Ex-player pundit presence
Midfield poet turned divisive national manager turned disappointingly measured studio mainstay, Glenda Hoddle. The fading from sight Terry Venables. The entirely faded from sight Greavsie. Pelanty radio expert Chris Waddle, whose analysis strongly divides opinion. BT's hand-shandy miming sexpot David Ginola. BBC main man Larry Gineker. Delightful World Cup regular Jurgen Klinsmann. All, in their different ways, have flair and charm as pundits, qualities long ascribed to the club's on-field play. Then there's Garth Crooks, whose head appears to be slowly evolving into a table tennis ball and Darren Anderton, who, if punditry involved staring blankly, would be the best there is.


Celebrity followers
A long list indeed. Claims of Spursness have been made by, or on behalf of, Bryan Adams, Dennis Bergkamp, Dirk Benedict, Jason Biggs, Phil Collins, Iain Duncan Smith (yeah cheers on those last two), Chris Evans, Michael Holding, Vinny Jones, Patsy Kensit, Jude Law, Barry Norman, Sid Owen and Salman Rushdie to name but a few.


Back page leaders?
Hard to prove empirically, but our experience of working in the football meeja suggests that Spurs are the most supported London club among journos. Maybe this is to do with the aceness of Spurs during the era when the cohort currently most represented in press boxes was young (1970s and 1980s). Thus, a lot of sportswriters and editors are keen on Spurs stories. Not unprofessionally so, but, you know, they are only human. Well, some of them. Spurs have traditionally fielded exciting players and exciting, outburst-prone chairmen, as well as being good value for financial stories, so all things considered, they get at least their fair share of coverage.


Gaffer's media skills
AVB is a favourite with the self-appointed football cognoscenti, who see one of their own - a bearded, urbane sophisticate in a nice coat. But his poor grasp of the degree of toadying required to placate press men may be his undoing.

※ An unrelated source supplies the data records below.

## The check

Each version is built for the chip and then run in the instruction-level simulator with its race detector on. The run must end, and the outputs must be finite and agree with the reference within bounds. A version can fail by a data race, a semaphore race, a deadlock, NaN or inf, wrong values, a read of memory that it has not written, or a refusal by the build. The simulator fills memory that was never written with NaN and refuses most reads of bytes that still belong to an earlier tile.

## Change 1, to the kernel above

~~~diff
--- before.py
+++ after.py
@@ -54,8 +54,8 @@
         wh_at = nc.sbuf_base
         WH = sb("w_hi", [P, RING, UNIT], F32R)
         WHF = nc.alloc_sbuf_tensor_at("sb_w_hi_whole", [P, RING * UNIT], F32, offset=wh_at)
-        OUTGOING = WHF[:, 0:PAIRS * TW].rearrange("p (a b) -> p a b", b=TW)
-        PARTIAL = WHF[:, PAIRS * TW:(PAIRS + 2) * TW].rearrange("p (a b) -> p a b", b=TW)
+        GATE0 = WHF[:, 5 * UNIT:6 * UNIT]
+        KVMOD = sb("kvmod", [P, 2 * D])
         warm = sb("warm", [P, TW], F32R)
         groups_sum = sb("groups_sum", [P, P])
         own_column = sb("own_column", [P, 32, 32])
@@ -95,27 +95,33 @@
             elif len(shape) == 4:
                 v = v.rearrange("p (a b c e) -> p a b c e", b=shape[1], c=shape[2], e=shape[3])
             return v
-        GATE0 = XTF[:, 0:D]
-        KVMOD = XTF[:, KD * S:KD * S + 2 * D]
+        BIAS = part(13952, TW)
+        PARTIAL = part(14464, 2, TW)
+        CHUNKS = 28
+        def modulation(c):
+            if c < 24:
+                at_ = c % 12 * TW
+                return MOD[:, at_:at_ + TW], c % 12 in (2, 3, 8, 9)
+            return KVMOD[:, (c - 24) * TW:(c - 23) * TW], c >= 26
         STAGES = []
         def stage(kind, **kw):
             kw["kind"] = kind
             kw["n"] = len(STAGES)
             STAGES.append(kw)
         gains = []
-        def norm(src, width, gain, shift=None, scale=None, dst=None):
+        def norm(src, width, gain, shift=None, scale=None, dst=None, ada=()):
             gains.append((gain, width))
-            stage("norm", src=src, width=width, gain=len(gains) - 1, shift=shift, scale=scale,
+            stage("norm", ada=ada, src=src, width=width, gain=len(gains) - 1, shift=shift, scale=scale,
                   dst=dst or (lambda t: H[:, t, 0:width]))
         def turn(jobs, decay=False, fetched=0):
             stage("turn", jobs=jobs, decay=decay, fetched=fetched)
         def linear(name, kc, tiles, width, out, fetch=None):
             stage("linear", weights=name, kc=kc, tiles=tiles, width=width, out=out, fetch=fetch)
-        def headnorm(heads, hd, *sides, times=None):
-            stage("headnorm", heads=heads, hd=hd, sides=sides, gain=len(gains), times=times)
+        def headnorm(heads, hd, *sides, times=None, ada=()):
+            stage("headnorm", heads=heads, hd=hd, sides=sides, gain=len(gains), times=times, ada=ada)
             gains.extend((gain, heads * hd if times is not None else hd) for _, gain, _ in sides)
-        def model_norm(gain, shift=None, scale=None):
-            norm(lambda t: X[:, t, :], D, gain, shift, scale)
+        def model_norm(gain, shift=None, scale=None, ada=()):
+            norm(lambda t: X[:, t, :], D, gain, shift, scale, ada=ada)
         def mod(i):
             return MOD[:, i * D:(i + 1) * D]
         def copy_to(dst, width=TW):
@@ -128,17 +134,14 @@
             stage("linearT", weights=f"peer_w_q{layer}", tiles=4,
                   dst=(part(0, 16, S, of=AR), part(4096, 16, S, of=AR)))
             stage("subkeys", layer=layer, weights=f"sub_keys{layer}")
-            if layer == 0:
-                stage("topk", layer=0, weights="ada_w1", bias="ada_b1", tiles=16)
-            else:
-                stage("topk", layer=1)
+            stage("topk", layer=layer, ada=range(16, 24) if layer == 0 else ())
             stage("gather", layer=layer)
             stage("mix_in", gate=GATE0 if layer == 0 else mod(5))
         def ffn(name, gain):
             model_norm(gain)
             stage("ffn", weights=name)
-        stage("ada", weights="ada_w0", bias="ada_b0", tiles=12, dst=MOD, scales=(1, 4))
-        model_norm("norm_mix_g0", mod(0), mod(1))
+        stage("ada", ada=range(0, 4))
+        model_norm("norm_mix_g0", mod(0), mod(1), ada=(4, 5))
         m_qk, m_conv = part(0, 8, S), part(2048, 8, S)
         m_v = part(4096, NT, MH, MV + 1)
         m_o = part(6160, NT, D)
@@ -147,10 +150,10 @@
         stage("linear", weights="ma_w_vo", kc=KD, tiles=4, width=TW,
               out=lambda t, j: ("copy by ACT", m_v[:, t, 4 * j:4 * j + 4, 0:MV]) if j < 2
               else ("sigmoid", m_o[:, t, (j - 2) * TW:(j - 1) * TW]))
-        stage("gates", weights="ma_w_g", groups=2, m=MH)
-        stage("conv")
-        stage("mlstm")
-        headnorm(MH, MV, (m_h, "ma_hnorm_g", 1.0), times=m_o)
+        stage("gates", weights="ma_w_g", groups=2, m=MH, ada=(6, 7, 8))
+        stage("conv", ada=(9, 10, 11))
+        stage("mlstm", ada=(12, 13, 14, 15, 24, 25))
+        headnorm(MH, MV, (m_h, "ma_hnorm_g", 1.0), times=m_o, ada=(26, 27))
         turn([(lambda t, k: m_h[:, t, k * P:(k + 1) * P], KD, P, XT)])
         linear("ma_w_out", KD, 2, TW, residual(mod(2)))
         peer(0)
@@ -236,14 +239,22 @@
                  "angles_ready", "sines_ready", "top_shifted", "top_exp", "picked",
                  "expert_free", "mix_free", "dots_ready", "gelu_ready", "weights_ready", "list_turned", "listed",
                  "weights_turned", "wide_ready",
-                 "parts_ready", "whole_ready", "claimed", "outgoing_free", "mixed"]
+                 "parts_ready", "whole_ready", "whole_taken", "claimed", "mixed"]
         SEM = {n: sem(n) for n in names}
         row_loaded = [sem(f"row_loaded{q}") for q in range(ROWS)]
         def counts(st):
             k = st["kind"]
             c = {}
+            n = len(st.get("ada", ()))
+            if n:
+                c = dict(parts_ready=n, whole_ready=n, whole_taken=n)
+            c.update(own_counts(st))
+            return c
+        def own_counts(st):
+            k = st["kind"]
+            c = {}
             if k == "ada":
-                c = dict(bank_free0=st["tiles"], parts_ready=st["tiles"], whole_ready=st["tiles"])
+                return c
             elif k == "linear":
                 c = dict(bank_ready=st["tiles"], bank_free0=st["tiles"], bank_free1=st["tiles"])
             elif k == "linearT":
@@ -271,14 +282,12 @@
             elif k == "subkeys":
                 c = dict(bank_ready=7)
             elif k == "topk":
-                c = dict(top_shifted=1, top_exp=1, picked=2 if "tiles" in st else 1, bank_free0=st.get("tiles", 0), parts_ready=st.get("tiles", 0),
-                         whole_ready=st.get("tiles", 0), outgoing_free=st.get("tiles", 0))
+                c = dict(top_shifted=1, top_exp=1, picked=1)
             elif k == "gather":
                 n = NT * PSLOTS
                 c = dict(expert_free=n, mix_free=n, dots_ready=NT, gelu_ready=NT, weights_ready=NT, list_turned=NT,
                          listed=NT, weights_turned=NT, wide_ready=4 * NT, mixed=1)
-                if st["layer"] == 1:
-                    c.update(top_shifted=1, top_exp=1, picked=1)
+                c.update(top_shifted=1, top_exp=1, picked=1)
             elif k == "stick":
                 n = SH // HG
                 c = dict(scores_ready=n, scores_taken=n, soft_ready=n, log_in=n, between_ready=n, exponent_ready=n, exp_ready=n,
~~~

Emits air that he thinks he is way smarter than his media critics, which may indeed be true, but is unwise. Although calling him "borderline Aspergers", as Ian McGarry did, is surely a bit harsh. Villas-Boas replaced 'Arry and this is still unforgivable to some. Has also committed the cardinal sin of daring to criticise the sensitive flowers who attend the club's matches, because although football crowds reserve the right to shout "I hope your children die of AIDS" at footballers and football managers because they have paid their money and it is their inalienable human right to express themselves in any way they choose, God forbid that anyone on the team should criticise them back in even the mildest way. Still, we are what we are, and AVB shows remarkable naivety in dealing with the press and public, and that almost always means one thing: sacked sooner rather than later.


Vox pop cliché fan
Likes the game to be played the Tottenham way, which for a generation or more has meant: some very nice players who don't get the job done. Hates Arsenal, obviously. Two major types: one, the proper older Lahndahn geezer, Chas And Dave, oi oi saveloy come on you Spurs. Second type: you know that wonker in sales who lives in Hemel Hempstead, smashes targets during the week and birds at the weekend, considers himself a total ledge? Spurs fan.


Keyboard warrior ferocity
High. Lot of Spurs fans with something to say online. The whole Yid thing has proven, yet again, that complex issues of race, language, and nuance are very, very hard for football people. Spurs fans bought more F365 t-shirts than any other club's supporters, proving not only that there are a lot of them online but they'll buy any old gubbins.


Club's brand
Pass and move, The Double, playing a pure form of the game in their pure white shirts. A progressive club that lead the way on race relations. The country's Jewish sporting institution. Very canny in the transfer market when to comes to getting maximum return. A long list of wonderful flair players. Ossie. Ricky. Glen. Poor old Gazza. Definitely, definitely going to get ahead of Arsenal next year.


Outsider's view
Powderpuff preeners who flatter to deceive. Cannon fodder for the big teams. A poseur's club. In a horrible bit of London. Often had as a second team by fans of lower league clubs of a certain age who see them still as bigger, and certainly more rock 'n' roll, than Arsenal.


Archetypal news stories
'AVB blasts club mascot for crying in pre-match presentation'

'Challenge falls away'

'Lennon runs up blind alley, found wasting away behind skip'

'It's 'Arry Wot Won It.'

'Defoe scores 239th Europa League goal'

John Nicholson and Alan Tyers

See Alan's new book 'Tutenkhamen's Tracksuit: The History of Sport in 100ish Objects' here

Read Johnny's book, 'The Meat Fix' here

Alan on The Ashes and more here.

Follow Alan on Twitter here or Johnny here.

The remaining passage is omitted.